During a deep tissue massage today, and as the therapist walked along my spine, I remembered these pictures I had taken at Easter. I'm impressed I could think at all. Breathing was nearly impossible. I usually go for the fluff spa kind of massages with lovely smelling oils and warm towels. This one today, though painful and bruising, helped free up some spasms that I have had since yoga class on Saturday.
I'm not sure what triggered these memories. My therapist has her own theories. Earlier this spring as I sat out on the deck chair reading, a little hummingbird would excitedly hover over my chair. I didn't pay too much attention to it but after the third day I decided to investigate closer. I found a lovely little nest with two eggs the size of Cadbury mini eggs. The perfection of the nest and the beauty of the little eggs impressed me. A few days later, I wanted to share with my daughter this little wonder. Unfortunately what we discovered is now documented in the photos. I wondered if a cat or larger bird had played havoc with the nest. And there on the ground were the broken eggs but clearly more than an egg.

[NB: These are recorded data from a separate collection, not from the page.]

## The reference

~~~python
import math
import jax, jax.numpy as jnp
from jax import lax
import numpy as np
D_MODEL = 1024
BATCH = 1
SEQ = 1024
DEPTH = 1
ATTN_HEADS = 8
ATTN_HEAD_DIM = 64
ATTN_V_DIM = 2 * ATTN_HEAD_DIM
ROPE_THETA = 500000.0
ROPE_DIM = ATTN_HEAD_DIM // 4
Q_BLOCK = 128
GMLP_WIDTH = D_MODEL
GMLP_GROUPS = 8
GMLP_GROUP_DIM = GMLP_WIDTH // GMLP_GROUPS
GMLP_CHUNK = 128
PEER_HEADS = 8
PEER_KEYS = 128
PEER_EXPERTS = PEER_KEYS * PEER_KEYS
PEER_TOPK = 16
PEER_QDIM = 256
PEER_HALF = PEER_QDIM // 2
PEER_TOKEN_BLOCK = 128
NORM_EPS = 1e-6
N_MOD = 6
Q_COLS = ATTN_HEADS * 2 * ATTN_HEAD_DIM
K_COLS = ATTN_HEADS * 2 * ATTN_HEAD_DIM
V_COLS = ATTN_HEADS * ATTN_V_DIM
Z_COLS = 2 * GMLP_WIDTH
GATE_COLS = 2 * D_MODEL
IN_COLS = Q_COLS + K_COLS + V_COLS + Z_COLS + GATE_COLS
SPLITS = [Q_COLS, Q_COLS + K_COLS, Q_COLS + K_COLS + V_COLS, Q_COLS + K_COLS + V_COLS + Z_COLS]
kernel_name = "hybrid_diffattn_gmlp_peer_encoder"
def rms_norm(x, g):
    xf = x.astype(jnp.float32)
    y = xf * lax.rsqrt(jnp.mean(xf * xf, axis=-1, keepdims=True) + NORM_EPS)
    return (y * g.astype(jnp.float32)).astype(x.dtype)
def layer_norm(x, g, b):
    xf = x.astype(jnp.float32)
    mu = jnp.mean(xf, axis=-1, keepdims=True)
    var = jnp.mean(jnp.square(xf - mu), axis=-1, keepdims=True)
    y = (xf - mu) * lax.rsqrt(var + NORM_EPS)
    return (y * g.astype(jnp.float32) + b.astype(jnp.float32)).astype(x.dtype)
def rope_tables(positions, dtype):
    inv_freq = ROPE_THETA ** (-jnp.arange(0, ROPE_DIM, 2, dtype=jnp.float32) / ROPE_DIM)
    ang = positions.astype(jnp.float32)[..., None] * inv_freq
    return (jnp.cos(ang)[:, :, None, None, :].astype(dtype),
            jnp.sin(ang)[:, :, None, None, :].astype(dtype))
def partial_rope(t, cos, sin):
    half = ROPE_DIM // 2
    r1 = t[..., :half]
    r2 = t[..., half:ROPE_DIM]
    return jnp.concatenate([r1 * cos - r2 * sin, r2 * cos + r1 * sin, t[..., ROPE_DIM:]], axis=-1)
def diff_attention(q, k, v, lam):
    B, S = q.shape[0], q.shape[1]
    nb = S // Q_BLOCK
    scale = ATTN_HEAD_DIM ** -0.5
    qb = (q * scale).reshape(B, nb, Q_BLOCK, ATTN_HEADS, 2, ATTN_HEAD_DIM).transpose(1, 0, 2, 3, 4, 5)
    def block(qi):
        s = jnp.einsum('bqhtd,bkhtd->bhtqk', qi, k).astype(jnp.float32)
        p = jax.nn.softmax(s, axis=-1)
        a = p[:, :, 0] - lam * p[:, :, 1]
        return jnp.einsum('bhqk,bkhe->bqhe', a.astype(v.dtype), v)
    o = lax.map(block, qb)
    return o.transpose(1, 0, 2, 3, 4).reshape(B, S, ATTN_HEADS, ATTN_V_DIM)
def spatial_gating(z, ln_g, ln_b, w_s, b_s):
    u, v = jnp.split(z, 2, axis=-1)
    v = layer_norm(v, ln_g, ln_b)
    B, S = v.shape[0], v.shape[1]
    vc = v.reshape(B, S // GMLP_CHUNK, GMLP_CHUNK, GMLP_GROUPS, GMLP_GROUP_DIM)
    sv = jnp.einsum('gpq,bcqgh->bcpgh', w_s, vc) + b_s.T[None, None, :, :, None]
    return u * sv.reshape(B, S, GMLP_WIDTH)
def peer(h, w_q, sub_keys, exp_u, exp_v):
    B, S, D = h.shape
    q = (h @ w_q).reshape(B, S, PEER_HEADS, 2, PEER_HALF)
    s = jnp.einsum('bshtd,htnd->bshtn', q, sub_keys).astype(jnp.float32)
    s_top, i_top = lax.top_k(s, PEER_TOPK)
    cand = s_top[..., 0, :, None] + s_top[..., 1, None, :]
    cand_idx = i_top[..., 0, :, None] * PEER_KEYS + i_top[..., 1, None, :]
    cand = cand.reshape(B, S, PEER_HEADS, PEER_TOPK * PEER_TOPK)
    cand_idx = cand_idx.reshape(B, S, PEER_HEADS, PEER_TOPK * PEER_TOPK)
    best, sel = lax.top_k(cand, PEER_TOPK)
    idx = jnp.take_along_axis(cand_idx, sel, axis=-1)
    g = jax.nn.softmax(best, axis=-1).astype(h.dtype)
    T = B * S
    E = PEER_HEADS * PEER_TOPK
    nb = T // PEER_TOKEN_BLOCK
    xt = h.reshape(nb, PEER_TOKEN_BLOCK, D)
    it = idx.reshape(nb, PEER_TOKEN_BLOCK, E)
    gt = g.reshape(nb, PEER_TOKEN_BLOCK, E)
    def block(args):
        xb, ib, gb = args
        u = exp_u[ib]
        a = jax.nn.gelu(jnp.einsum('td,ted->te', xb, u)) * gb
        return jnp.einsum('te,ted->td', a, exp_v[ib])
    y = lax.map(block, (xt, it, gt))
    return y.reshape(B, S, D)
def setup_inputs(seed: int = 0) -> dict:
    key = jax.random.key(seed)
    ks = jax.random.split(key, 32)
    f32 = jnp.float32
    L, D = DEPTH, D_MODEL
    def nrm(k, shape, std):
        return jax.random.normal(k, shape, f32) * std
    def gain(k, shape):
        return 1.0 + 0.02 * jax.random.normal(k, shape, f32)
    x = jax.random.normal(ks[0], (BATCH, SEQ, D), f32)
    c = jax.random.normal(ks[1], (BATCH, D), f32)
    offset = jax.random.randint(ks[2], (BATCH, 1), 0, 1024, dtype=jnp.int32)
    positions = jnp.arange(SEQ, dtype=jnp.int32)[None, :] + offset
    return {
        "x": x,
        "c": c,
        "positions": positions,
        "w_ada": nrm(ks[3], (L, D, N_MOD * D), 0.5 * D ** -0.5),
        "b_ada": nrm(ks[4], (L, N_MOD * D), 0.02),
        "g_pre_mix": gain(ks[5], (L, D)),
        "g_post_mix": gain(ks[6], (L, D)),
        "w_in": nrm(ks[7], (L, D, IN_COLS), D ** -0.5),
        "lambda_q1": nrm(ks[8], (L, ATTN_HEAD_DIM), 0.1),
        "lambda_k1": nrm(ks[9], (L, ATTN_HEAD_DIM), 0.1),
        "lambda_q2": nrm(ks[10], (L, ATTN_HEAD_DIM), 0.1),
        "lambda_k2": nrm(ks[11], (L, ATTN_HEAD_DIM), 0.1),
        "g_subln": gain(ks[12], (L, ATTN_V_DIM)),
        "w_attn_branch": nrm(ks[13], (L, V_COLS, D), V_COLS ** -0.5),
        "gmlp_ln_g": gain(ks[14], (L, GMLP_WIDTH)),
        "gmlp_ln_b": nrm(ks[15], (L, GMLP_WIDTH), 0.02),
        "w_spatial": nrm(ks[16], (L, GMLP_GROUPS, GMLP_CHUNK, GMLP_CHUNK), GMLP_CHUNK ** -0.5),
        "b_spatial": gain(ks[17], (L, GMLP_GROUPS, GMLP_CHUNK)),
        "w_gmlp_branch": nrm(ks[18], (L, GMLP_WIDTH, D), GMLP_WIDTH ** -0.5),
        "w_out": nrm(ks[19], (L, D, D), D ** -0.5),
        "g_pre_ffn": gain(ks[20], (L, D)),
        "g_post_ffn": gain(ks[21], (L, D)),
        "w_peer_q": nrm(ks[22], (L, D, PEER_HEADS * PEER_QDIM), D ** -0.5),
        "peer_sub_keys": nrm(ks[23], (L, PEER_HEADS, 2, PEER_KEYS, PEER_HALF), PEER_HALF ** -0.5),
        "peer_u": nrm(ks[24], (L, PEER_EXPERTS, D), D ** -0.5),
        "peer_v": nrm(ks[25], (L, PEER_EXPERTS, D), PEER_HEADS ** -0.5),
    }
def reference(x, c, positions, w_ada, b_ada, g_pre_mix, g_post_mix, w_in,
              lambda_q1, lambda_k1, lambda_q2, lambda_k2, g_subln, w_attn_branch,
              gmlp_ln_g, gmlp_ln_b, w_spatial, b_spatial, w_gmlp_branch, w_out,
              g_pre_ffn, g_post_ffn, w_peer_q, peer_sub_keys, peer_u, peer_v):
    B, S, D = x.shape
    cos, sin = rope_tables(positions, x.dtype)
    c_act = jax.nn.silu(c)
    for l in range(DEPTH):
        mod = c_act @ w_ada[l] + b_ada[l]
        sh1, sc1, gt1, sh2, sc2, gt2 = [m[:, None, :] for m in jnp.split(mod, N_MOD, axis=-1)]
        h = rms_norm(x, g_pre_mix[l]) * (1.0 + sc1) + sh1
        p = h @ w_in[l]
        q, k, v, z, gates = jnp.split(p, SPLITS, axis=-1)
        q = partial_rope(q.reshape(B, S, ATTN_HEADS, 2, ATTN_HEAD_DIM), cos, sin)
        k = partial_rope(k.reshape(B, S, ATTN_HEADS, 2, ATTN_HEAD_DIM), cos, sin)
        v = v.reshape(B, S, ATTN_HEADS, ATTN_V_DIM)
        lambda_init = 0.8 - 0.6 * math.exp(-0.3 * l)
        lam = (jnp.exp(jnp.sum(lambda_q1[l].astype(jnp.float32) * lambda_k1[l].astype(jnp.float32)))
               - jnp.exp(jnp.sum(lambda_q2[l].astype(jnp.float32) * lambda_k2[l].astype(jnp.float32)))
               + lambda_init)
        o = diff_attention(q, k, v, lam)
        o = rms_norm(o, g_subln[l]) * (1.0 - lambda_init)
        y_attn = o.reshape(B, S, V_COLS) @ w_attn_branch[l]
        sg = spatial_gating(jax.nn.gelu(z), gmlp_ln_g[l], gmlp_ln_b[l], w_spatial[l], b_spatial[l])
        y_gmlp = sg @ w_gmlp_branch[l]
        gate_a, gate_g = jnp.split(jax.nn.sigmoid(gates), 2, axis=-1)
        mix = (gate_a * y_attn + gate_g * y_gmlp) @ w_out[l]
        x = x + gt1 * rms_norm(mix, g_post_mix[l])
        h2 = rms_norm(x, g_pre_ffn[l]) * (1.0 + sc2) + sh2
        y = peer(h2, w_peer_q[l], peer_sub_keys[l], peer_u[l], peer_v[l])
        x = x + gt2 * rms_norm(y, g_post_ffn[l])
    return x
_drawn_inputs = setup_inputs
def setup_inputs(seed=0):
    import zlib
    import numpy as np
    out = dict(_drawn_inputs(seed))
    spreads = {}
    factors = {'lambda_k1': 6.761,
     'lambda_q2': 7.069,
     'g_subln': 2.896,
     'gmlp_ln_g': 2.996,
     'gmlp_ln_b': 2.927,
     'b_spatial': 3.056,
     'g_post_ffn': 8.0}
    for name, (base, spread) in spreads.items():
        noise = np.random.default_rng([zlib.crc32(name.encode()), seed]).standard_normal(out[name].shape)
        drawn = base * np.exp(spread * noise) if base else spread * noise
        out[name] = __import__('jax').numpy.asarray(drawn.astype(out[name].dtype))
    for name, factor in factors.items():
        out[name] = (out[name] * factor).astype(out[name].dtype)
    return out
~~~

At that time I thought a lot about motherhood. How sometimes things don't go as planned.Infants die. They are sick or handicapped. They turn into Charles Manson. (I know it's a bit dramatic but they are my thoughts). I wondered if that little hummingbird started all over again. Or if she gave up. Not daring the risk.
Maybe the masseuse is right. Maybe that little hummingbird was coming across the veil trying to teach me something. I wish I had paid more attention.